Damnit! I gritted my teeth as I stared at the inferno. I didn’t want to be this person. Someone who blew up cars when they got mad. No. I forgot Nafanua for a moment as I focused on containing the flames, subduing them. There was nothing I could do to save the car but at least I could prevent the fire from running wild through the garden. I sighed at the sight of the twisted remains of steel and wire and spoke over my shoulder to Nafanua. “I’m sorry. About the car. I shouldn’t have done that. I won’t let you threaten me or the people I care about, Nafanua, but I really shouldn’t have blown up your car. That’s not who I am.” I appealed to her. “Can’t you get it, Nafanua? Telesā like you, is not who I am.”
Nafanua’s voice was pleading as she took several steps closer. “Leila, you have never been an ordinary woman. You have a gift and it’s been given to you for a purpose. Fanua needs you and the fire you hold. Can’t you feel her suffering? Surely you can see it? Hear her cries for help? Join us. You can help us, you can make sure that man listens, that he changes. The earth is sick, dying, and you can do something about it. Are you going to walk away from that?”
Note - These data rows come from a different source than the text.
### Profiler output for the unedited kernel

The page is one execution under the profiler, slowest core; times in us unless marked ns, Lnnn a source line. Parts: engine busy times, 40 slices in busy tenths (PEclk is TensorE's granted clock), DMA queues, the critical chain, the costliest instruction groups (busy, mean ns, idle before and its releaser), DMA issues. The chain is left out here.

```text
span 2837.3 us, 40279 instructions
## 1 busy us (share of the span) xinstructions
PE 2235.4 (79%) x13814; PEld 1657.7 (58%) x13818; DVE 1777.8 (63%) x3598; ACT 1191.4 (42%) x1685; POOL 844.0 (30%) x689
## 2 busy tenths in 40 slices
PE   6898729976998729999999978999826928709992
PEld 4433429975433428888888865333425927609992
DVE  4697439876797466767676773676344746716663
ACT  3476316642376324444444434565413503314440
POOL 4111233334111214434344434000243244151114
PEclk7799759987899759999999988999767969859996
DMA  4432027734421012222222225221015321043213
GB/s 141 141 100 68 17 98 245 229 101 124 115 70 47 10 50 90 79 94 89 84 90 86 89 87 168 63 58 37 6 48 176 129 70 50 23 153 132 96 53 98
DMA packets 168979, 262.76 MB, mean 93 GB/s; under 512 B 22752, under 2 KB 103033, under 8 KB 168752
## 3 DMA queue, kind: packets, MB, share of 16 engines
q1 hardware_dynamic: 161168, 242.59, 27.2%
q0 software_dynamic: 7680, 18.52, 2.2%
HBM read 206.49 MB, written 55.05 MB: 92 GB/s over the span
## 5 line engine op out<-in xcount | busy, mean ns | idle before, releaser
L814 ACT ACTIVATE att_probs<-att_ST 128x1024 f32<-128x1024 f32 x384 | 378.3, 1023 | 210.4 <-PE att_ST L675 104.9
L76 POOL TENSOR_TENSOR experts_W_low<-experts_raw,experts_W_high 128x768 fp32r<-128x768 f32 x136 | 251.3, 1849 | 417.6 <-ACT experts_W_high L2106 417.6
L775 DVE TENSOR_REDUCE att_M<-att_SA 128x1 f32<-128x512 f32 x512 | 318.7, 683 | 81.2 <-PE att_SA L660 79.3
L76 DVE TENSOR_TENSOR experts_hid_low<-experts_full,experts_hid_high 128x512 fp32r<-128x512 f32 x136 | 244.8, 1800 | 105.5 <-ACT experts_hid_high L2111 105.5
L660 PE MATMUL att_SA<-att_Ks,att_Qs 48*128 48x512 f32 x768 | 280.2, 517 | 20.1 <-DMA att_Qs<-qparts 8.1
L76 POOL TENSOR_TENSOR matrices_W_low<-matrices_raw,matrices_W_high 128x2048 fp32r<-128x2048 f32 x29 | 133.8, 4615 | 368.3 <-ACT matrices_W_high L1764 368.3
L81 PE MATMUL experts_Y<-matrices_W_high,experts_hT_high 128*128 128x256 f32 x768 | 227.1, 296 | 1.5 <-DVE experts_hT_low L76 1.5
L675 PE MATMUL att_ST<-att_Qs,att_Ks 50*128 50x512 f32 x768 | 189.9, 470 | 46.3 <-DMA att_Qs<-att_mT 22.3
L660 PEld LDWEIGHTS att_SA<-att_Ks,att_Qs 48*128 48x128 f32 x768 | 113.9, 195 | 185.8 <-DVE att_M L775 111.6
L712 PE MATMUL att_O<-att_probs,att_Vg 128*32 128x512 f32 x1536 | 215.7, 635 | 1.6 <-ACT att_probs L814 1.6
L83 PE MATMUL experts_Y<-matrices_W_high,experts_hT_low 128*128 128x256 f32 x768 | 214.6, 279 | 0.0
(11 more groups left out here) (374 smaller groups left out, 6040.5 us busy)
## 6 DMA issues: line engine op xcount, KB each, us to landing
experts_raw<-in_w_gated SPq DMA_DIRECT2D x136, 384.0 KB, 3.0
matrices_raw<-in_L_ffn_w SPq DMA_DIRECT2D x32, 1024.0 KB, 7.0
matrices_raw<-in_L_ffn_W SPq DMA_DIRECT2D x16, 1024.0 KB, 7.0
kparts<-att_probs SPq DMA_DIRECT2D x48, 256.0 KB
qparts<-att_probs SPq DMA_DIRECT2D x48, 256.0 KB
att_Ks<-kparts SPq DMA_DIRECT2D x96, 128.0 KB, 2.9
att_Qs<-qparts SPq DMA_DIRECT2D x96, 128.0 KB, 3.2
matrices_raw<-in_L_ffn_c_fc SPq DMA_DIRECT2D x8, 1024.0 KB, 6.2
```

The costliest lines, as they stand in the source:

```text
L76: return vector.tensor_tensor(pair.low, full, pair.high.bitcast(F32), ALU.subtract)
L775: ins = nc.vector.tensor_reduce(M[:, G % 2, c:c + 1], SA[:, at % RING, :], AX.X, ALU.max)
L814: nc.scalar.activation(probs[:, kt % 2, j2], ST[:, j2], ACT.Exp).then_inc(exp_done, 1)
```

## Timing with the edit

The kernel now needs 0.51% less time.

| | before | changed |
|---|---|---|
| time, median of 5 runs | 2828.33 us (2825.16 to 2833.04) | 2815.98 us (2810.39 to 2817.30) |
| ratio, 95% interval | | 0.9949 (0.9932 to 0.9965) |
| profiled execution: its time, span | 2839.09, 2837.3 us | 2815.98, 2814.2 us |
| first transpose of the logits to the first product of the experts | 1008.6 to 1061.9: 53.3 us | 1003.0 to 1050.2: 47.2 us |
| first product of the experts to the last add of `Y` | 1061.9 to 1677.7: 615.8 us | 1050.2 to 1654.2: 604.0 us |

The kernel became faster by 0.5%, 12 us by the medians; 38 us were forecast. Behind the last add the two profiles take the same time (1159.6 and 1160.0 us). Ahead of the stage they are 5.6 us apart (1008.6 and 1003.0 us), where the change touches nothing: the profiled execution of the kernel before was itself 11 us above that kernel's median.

I shook my head in angry bewilderment. “I have no idea what you’re talking about Nafanua. I’m just a messed-up teenager trying to find her way through life. Truly, I’m so tired of it all. The lies, the secrecy, the powers. I don’t want it. Can’t you get it?”
She came up and stood as close to me as she dared, shading her eyes against the spitting flames. “Leila, listen to me. My sisters and I, we have a plan. A plan that can change everything. That can fix everything once and for all and restore the natural order, the natural balance of things. But we need you. Join us. Embrace who you really are and you could be earth’s last chance. Our plans just include our islands of Samoa, but there is no reason why we could not look further afield.”
My eyes narrowed. “Plans? What plans? What are you talking about?”
There was excitement in her reply. “There is a reason why Pele is called the creator and destroyer of lands. If you unleash her, tap into the core, she could do away with all this, all of man’s atte
mpts to civilize her, to control and abuse her. And then, with Pele’s creative power, the land could start anew, afresh.”